Let me tell you something. God will never call you for jury duty, or appoint you as judge over someone, but He will call you to help, encourage, deliver and heal people. Instead of looking for dirt on someone, try seeing the gold inside them, and help them bring that out. Amen.
An Eternal Home Run
Speaking of seeing and bringing out the gold inside of another. That’s exactly what happened before Mickey passed away.
Even though Mickey was the “go-to guy” whenever any friends were down or needed help, he personally felt like such a failure in areas of his life that he couldn’t reconcile, as so many of us do. He related so well to his friend Roy Clark’s number one song, “Yesterday When I Was Young,” that he asked Roy to sing that song at his funeral, which Roy promised he would, and did.

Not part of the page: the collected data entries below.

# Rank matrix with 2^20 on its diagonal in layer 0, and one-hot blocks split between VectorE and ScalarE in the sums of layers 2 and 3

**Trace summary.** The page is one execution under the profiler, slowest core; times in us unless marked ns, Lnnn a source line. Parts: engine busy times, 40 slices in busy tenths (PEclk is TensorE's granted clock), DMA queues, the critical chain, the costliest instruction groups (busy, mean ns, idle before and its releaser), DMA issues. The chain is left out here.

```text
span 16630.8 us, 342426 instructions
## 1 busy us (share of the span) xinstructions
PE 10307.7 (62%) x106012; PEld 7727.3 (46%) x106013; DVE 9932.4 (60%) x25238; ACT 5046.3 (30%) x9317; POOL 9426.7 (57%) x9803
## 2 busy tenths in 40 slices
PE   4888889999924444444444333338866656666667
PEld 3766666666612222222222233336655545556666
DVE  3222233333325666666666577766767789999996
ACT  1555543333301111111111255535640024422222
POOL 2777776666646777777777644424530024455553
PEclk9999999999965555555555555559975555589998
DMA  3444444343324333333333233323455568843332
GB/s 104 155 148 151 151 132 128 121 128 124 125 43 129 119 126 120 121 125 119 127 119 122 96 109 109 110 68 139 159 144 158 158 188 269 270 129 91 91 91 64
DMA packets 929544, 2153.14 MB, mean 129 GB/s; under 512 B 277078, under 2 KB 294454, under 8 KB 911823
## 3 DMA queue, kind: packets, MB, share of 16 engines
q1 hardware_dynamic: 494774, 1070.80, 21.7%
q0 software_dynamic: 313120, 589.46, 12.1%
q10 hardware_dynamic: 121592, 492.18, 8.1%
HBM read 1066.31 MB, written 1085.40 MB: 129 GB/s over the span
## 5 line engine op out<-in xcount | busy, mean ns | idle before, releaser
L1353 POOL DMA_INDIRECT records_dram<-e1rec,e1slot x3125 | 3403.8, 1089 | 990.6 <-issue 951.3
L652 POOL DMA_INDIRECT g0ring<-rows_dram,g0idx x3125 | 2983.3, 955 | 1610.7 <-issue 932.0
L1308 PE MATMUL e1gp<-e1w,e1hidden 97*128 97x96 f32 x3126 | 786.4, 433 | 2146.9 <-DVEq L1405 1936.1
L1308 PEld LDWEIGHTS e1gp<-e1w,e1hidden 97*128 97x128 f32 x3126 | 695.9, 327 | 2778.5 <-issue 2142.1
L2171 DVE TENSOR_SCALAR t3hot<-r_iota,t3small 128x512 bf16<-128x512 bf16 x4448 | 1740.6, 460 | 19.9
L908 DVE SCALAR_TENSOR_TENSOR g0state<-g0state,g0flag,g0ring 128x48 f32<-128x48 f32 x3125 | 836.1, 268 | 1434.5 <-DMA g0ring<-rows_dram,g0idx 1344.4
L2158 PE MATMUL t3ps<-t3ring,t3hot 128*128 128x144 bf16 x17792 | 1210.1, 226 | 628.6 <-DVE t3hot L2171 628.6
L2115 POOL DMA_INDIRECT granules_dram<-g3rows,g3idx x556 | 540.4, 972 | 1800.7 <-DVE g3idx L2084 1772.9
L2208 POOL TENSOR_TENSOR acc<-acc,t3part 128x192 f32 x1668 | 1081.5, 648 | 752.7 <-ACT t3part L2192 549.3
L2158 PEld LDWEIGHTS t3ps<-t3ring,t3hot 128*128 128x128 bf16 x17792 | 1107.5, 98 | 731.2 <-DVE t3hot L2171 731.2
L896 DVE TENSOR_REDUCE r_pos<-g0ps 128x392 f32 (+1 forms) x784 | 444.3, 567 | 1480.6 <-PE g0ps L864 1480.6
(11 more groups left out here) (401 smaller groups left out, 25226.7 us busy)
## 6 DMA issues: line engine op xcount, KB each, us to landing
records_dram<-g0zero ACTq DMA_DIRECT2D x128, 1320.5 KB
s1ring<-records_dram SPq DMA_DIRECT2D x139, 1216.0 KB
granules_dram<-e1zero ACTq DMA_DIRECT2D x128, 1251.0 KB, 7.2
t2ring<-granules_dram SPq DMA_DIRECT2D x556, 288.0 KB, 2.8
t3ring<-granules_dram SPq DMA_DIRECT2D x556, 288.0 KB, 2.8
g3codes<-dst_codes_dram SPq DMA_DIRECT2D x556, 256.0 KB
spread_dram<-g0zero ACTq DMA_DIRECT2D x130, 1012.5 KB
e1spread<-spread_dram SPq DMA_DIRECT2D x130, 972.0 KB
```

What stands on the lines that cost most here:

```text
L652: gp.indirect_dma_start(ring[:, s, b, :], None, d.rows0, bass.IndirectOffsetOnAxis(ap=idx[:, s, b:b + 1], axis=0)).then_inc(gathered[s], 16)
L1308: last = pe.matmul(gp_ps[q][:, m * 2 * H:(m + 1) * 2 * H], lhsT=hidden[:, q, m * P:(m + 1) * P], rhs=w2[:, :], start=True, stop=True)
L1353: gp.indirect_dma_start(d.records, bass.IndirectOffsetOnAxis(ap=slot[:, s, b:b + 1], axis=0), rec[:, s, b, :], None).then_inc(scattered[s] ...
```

All was redeemed when Mickey made the ultimate, eternal home run when he told his old teammate Bobby Richardson, how he wanted him to know that he had received Jesus Christ as his Lord and Savior. Bobby cried tears of joy, and they talked about their saving faith.
Then later, Bobby’s wife shared her testimony with Mickey, and she asked him, “Mickey if God were standing here today and was to ask you, ‘Why should I let you in my Heaven?’ What would you say?”
Without hesitation, and to all their joy, Mickey quoted John 3:16 and said, “For God so loved the world, that He gave His only begotten Son. That whosoever shall believe in Him, shall not perish, but have everlasting life.”
A home run decision, I know Mickey and his loved ones are rejoicing over today and will be for eternity.
How about that. Who knows? Maybe one day when you cross over, you can play ball with Mickey and some of the other greats in the ultimate field of dreams.
Rev. Bill Louder is the founder of Bill Louder Ministries. Located in Bixby, Okla., the ministry has served hundreds of thousands of people and has offered free crisis counseling since 1987.